Sometimes we use LaTeX to write and submit papers and reports for publication.  Often the publishers provide a style file for us to use that dictates things like margins, number of columns per page, headers, footers, and other formatting directives.  Other times, guidance comes from "instructions to authors" and we are expected and required to meet the requirements.  What follows below are how see what are the current margins, how to set the margins, and how to see if your document stays within the margins.  (LaTeX has environments that "float" and will sometimes ignore the margins.)  Hold on while we wander through the great and beautiful world of LaTeX margins.

LaTeX "thinks" of sheets of paper as a collection of "boxes."  It fills the boxes with text and whatnot.  At first glance, the location and description of these boxes is arcane and really without much apparent rhyme or reason.  What it comes down to is that a box is defined to start relative to where other boxes end, and each box has a height and width.  Defining locations like this allows an entire set of boxes to be moved by changing the reference starting point for the beginning box.

A sample layout result page.
You can see what LaTeX thinks the current box settings are by including the package "layout" and then inside your document executing the command:

\layout

The layout command will inject a new page showing the boxes on the page and their dimensions.  The dimensions are expressed as points (1 inch = 72 points).  Because the \layout command injects a page into your document, you won't want to use the command in your final document.
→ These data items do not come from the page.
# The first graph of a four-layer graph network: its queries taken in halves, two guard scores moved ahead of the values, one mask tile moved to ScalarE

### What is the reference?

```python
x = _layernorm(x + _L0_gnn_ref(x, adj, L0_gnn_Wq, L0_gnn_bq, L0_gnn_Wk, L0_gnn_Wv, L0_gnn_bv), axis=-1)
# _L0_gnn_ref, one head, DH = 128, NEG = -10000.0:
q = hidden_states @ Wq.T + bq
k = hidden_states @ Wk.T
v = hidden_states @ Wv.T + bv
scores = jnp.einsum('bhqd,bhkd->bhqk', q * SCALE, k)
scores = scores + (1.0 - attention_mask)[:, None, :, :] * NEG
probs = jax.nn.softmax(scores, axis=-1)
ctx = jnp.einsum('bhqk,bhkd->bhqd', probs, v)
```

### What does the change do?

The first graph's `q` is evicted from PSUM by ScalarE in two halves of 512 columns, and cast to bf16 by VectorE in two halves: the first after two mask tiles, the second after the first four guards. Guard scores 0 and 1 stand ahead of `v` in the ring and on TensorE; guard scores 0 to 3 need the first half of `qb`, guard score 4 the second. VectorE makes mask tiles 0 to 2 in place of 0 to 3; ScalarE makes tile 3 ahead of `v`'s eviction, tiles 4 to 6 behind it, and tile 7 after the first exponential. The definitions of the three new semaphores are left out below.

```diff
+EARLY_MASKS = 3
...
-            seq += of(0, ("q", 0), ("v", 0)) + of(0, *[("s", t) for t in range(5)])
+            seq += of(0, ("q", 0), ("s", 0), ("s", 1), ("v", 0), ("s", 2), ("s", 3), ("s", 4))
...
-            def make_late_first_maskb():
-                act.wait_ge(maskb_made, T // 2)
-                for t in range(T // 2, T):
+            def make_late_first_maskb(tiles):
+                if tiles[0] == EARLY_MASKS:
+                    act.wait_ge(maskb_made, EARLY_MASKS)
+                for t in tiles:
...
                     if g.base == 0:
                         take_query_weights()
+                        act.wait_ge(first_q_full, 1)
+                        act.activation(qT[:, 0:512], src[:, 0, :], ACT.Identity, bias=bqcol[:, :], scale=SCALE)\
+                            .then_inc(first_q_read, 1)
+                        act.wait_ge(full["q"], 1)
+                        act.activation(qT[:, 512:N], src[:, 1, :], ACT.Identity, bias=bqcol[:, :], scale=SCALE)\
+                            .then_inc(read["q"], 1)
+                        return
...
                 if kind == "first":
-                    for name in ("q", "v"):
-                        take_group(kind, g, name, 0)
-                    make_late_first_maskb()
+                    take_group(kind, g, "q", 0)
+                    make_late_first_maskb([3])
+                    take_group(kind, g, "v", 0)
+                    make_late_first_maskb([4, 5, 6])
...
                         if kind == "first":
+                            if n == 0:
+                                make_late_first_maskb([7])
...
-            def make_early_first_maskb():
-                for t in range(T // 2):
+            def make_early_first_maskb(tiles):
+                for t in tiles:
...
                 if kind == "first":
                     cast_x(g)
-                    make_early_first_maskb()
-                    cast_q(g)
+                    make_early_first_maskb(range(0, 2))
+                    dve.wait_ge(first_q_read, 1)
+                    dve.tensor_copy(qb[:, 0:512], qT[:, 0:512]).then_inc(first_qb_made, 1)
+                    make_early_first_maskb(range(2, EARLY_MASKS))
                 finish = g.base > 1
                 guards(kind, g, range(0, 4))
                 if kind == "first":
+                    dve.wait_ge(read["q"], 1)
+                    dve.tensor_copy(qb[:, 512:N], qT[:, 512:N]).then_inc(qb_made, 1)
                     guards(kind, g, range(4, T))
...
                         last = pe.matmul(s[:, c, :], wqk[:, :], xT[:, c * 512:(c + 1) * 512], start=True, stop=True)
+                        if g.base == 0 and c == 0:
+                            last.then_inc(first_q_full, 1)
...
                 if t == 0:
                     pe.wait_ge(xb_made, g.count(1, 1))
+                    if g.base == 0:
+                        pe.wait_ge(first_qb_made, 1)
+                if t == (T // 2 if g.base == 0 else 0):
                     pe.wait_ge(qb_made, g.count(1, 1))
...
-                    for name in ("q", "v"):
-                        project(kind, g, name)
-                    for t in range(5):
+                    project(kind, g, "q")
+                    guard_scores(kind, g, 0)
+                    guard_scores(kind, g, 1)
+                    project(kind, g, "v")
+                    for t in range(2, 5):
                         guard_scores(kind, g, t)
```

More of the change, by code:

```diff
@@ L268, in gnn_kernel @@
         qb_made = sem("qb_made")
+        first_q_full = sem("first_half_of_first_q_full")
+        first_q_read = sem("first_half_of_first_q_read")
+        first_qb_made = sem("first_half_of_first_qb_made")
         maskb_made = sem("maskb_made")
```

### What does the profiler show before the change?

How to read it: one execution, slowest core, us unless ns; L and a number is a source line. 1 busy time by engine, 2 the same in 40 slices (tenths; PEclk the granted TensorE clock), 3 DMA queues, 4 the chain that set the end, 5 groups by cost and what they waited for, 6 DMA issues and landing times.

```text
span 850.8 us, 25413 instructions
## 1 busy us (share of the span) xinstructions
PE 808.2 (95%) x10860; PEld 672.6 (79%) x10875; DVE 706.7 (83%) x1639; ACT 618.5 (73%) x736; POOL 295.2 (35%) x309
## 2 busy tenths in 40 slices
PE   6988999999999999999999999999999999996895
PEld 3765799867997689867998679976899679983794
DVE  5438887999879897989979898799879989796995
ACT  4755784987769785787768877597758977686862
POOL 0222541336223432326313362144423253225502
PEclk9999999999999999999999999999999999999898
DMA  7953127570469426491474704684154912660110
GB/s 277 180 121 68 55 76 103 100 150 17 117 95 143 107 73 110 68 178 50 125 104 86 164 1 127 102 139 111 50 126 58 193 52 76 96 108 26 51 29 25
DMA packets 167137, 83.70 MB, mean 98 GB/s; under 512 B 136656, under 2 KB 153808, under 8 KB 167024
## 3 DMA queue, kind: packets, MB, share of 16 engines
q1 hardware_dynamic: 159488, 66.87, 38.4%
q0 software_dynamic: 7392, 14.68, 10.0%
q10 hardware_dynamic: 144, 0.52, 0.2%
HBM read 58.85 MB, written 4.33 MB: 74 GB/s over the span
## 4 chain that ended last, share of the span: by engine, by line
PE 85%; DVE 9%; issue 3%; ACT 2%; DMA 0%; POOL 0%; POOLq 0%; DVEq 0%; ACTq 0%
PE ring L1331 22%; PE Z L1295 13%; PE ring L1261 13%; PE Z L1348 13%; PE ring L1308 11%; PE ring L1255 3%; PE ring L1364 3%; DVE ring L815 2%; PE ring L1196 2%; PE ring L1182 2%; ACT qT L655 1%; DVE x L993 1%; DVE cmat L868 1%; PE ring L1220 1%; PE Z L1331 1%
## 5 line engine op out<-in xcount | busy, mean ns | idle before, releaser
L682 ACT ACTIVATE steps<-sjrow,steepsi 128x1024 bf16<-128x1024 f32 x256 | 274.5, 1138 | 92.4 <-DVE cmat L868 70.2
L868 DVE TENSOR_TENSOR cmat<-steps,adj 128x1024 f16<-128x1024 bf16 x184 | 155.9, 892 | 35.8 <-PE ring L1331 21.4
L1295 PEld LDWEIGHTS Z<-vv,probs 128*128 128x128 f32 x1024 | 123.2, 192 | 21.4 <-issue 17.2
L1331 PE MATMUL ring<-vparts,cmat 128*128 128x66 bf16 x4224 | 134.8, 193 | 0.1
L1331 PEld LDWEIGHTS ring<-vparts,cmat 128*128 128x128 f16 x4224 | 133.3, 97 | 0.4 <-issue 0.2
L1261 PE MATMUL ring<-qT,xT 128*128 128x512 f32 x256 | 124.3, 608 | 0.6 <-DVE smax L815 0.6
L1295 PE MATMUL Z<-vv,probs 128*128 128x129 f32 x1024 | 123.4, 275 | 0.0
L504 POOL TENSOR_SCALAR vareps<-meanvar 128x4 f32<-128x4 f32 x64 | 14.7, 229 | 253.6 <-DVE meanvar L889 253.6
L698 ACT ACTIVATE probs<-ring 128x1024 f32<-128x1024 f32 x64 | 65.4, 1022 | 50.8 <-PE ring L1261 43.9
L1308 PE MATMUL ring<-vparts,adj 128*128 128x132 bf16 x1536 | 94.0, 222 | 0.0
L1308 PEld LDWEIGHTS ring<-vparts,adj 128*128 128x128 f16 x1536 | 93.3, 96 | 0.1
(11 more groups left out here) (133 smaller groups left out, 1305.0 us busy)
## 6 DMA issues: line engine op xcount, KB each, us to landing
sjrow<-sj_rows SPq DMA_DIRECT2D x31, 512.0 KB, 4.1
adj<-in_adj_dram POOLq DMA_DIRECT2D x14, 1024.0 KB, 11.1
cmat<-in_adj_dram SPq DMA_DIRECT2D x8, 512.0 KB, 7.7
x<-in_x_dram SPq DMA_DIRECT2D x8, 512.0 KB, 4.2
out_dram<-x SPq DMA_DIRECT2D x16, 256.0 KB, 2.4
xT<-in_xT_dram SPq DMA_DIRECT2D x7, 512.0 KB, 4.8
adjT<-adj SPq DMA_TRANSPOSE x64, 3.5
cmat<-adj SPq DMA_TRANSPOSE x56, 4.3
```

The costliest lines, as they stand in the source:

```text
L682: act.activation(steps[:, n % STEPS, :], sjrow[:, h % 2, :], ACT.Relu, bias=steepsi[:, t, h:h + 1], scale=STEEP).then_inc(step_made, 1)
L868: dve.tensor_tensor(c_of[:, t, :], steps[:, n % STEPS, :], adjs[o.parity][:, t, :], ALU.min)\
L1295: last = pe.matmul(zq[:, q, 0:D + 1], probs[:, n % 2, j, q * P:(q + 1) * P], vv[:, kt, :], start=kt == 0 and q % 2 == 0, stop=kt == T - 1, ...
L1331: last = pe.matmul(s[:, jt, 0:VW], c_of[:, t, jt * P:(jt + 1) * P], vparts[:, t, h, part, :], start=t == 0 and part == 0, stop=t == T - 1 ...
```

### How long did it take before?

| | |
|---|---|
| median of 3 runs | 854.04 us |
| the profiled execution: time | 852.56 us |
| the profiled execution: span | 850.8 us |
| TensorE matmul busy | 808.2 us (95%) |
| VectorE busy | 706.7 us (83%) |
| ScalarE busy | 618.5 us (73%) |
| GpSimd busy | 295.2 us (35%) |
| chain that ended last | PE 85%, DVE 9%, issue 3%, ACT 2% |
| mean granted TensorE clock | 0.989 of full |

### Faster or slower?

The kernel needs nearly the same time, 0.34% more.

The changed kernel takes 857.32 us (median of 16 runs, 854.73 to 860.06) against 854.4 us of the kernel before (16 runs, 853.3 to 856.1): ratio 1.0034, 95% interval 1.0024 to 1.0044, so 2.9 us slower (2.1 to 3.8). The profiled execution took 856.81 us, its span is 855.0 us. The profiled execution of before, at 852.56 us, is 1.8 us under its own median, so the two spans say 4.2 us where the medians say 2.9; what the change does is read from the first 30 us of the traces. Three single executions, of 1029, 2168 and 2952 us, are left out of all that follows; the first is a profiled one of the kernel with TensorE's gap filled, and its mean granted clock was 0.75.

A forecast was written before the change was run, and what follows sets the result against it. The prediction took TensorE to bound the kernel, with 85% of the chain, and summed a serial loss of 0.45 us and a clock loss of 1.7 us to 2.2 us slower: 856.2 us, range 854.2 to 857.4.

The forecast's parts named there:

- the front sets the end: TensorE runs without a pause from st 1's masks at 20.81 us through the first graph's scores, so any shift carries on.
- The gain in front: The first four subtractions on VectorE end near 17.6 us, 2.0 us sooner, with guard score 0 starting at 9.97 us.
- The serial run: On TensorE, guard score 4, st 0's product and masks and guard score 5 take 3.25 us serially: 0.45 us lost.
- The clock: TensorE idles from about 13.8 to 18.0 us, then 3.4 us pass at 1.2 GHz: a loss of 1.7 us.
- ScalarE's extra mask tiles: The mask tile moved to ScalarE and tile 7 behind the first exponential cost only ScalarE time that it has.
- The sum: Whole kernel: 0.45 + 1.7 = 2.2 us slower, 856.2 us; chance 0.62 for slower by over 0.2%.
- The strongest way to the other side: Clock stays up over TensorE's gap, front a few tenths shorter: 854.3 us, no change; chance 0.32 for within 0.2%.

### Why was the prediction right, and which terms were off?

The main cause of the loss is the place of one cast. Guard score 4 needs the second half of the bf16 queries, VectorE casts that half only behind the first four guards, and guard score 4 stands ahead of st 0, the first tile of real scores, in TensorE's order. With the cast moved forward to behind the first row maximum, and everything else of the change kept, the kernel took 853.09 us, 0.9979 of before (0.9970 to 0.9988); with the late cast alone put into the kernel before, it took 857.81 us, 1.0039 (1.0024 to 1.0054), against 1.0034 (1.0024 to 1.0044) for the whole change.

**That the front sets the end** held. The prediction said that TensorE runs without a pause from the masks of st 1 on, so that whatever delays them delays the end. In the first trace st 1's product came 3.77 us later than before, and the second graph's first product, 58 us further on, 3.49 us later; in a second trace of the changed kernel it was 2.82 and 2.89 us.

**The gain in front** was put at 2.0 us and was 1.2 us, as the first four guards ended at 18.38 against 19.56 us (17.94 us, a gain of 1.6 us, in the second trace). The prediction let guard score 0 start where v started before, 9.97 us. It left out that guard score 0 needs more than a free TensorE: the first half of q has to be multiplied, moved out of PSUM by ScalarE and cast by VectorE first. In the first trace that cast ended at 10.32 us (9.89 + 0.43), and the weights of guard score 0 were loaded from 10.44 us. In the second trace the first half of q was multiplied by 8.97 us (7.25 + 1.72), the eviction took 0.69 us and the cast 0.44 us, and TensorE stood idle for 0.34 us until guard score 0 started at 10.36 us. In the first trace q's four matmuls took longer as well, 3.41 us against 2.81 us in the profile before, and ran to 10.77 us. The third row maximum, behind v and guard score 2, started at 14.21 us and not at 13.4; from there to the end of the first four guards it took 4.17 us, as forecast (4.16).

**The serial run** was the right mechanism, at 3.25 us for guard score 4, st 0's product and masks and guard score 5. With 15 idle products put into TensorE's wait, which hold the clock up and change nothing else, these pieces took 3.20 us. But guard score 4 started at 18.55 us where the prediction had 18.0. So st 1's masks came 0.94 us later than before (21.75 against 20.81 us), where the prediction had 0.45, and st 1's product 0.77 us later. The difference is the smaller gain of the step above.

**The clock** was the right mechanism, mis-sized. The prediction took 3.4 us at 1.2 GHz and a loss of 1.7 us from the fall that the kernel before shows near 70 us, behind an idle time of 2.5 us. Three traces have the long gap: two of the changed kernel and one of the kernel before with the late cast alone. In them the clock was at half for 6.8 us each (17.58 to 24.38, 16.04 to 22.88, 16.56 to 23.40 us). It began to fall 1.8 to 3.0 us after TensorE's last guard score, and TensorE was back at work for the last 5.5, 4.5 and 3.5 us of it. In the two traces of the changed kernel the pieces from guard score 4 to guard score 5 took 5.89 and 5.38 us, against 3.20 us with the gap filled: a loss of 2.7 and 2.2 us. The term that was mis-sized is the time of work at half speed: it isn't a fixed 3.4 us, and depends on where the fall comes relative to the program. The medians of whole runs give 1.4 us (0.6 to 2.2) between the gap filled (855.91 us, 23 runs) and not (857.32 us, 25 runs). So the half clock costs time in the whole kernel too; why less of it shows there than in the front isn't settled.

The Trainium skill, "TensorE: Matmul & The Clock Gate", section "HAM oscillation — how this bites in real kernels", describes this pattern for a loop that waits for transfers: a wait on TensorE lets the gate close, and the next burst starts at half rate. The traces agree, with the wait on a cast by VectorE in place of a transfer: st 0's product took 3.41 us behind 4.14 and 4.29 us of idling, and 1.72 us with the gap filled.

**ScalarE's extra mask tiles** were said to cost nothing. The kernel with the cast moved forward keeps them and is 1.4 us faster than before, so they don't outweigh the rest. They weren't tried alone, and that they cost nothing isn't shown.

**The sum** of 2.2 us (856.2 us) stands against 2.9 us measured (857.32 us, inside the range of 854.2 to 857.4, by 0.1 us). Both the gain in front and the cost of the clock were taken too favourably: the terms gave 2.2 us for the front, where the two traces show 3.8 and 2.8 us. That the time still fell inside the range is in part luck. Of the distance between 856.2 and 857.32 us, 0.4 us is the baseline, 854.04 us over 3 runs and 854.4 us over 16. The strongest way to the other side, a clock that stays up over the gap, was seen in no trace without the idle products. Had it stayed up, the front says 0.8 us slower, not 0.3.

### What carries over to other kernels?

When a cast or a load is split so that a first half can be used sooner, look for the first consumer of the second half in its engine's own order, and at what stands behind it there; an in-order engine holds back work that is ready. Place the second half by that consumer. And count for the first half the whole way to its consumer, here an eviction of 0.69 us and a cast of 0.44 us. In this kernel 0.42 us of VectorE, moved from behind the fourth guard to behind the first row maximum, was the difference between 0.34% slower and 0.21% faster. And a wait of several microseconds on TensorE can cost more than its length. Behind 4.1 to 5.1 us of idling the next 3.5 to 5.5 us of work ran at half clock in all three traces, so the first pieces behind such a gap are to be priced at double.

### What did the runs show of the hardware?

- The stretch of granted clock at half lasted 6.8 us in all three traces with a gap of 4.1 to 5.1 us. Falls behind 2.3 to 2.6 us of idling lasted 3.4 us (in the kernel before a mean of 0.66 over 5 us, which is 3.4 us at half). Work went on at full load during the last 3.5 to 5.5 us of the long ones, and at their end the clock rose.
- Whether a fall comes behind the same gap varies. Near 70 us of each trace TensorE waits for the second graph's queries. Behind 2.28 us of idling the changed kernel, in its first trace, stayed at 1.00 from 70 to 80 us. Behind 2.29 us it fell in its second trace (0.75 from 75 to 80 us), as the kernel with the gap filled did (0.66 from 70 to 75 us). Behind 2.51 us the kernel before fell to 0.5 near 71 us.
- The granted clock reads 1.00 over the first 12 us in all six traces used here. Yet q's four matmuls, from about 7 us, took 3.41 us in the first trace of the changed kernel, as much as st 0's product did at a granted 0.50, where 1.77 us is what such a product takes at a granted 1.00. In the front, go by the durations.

Once you have your arms (sort of) around the idea of a layout, the next question is how do I affect the layout.  One way to do this is to set the various values that LaTeX uses by executing setlength commands (See the definition of the command MyPageSetup).  The values in MyPageSetup will result in the 1.5x1.0x1.0x1.0 margins with US letter paper that our "Margin Police" example dictated. (Changing the \textwidth value to 4.0in will result in very wide right margins because the text box is now much narrower.)

One of the "flies in the ointment" with the above approach is that not everything obeys LaTeX margins and stays within their "boxes." Some specific examples are figure and table environments that "float" on the page.  So, now that we have told the regular text where its boxes are, and we assume that LaTeX will honor those boxes, how do we identify those times when the "floating" things don't honor the margins.  Conceptually the answer is fairly simple: put a template that matches the margins on all the pages and then tell us which pages have things that are outside the margins.  Simply stated; not so simply answered.

Beware, gory details ahead!!  There is a make file (Listing 1), a LaTeX document (Listing 2), and an image analysis report (Listing 3).

Because I like make, the make file has a couple of targets that taken together answer the question: which page has something that violates the margins??


First the target: margins.  Here we:

1.  Define, remove and create a temporary directory.

The redacting mask.
2.  Copy the PDF document that we want to check into the temporary directory.

3.  In the temporary directory, we use pdftk to split the large PDF into a collection of small PDFs with one page per file.  (There are several other commands that will do the same job, I happen to choose pdftk.)

4.  Create a couple of skyblue redacting images (the images are sized to match page numbers, and the main body of text).

5.  For every page in the PDF (from step 3 above), overlay on that page the two redacting images (from step 4 above), and create a new file with the word "redacted" in the file name.

6.  It is always nice to tell the user that something is happening.

7.  Gather up all the redacted pages into a single large PDF.

At this point in time, we have two files of interest; the original large PDF, and a second PDF where all the text should be redacted.  If the files are small (10 pages or less being small), it is a simple manner to manually flip through the redacted file and see if there is anything that hasn't been redacted.  If the redacted file is large (100 pages or more being large), manually flipping pages is troublesome.

Now the target: checkColors.  Here we:

1.  Return to the temporary directory where we created the redacted pages.

2.  Define a "magic" number (to be explained later).
A redacted page with offending text.

3.  Define a "threshold" number (can be tweaked as desired).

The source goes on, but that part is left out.